Я думаю, что она сейчас погасит свет, но она входит и садится в кресло у стены. Ее крупные коричневые глаза устало прищурены. Гладкие темные волосы собраны в небольшую прическу, лежащую на шее под круглым затылком. Мы смотрим на маму и молчим — при ней нельзя продолжать наш разговор.

— Я вам помешала? — спрашивает мама и берется за ручку кресла.

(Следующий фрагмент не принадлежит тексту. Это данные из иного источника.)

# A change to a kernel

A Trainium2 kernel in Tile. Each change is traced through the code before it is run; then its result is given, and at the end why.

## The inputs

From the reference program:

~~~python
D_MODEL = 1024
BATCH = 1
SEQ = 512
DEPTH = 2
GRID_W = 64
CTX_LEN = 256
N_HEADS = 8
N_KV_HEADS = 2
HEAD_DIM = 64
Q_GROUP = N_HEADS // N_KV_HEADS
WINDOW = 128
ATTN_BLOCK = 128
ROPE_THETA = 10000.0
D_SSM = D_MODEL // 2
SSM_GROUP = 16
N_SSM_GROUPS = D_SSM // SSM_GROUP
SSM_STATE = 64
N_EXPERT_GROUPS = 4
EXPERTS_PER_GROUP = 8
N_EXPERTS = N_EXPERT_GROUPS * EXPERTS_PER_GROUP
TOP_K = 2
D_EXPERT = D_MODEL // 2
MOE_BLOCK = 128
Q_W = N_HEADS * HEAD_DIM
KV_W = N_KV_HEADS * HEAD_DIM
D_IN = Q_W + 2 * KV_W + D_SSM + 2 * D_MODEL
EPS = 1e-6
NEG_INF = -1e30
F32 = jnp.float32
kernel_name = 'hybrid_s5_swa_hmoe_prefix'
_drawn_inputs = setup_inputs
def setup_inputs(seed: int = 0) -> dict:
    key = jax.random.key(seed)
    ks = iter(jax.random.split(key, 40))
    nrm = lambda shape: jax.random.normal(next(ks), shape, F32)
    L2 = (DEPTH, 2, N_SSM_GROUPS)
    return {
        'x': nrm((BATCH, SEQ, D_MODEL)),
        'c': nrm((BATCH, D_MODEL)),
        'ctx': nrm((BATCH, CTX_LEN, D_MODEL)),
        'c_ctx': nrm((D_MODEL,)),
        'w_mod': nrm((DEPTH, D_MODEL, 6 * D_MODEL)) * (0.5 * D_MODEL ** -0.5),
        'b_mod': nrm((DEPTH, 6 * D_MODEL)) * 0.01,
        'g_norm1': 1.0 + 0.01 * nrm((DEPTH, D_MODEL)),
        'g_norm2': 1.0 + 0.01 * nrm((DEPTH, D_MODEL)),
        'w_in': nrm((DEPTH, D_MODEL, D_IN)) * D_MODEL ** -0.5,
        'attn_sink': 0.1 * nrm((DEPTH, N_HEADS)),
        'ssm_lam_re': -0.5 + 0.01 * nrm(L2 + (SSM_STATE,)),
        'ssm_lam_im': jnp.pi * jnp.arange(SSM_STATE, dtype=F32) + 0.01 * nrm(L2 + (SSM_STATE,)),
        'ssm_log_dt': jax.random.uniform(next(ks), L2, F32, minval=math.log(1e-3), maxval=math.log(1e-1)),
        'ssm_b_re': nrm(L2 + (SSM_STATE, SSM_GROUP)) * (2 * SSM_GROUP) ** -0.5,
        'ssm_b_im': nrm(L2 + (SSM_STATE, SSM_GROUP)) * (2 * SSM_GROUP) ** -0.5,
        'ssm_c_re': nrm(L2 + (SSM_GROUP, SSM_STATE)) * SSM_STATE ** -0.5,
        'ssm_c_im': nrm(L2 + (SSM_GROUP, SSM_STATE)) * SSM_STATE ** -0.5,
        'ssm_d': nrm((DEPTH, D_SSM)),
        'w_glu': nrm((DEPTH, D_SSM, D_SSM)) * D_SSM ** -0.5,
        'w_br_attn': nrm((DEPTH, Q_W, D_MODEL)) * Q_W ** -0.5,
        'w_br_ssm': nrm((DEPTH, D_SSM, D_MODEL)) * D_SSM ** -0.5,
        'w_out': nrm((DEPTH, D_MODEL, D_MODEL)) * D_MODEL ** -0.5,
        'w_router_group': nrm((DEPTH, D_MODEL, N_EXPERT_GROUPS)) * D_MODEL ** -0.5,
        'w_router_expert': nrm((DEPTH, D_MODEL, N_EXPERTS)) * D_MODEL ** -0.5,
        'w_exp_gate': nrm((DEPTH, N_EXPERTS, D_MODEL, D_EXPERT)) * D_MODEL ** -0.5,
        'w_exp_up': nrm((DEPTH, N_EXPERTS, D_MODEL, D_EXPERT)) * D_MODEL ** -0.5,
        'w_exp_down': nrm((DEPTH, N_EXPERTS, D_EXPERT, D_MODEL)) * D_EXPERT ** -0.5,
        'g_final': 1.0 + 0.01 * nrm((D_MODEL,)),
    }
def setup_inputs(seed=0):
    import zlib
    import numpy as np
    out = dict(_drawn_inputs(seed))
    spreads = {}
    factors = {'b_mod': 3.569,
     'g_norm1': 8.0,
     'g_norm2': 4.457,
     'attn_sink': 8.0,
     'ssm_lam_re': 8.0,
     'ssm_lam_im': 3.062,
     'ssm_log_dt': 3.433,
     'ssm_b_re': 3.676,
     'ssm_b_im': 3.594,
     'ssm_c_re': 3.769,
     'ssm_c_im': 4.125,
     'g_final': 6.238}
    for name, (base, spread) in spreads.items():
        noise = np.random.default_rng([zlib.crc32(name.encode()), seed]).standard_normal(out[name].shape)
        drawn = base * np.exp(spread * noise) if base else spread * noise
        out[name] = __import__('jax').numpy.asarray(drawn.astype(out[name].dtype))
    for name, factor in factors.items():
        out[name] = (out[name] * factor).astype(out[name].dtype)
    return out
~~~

— Нет, что ты, — говорю я, — ты совсем не помешала. Просто я сказала, что няня ушла, мы ребят уложили и теперь к ним в комнату нельзя входить, чтобы они не разбуркались.

Лена встает с моей постели и быстро выходит.

— Куда ты? — спрашивает мама.

— Разогреть вам ужин.

— Не надо, я ужинала в детдоме, — говорит мама, но Лена не возвращается. Мама смотрит ей вслед, и лицо ее покрывается неровными розовыми пятнами.

— Ничего, мама, — говорю я ей, — ничего, ты не расстраивайся. И не сердись на Лену. Просто она… она не может… А я тебя очень люблю.

Мама садится ко мне на постель, обнимает меня, прижимает мою голову к своей груди…

К Лене в гости стал приходить военный. Я его уже видела. Он из Инженерного замка, там военная школа. Эта школа шефствует над детским домом. Мы бываем в Инженерном замке на вечерах и концертах. Курсанты приходят в детдом — помогают выезжать на дачу, устраивают выставки и беседы.

— Правда, он чем-то похож на д’Артаньяна? — как-то спросила меня Лена.

— Да, конечно, — ответила я, запинаясь. — Конечно, д’Артаньян был когда-нибудь таким маленьким, но я думаю, что он никогда не был таким белобрысым и курносым.

— Ехидина, — говорит Лена.

— Чем же я ехидина? Ну хорошо, я скажу: он похож на д’Артаньяна — такой же стройный, высокий, брюнет с усиками. Кто я тогда буду?

— Он очень хороший человек.

— Я его не знаю.

— Он очень хороший и добрый.

— Ну и пускай добрый. Я его совсем не знаю. Он приходит, и ты сразу запираешь дверь.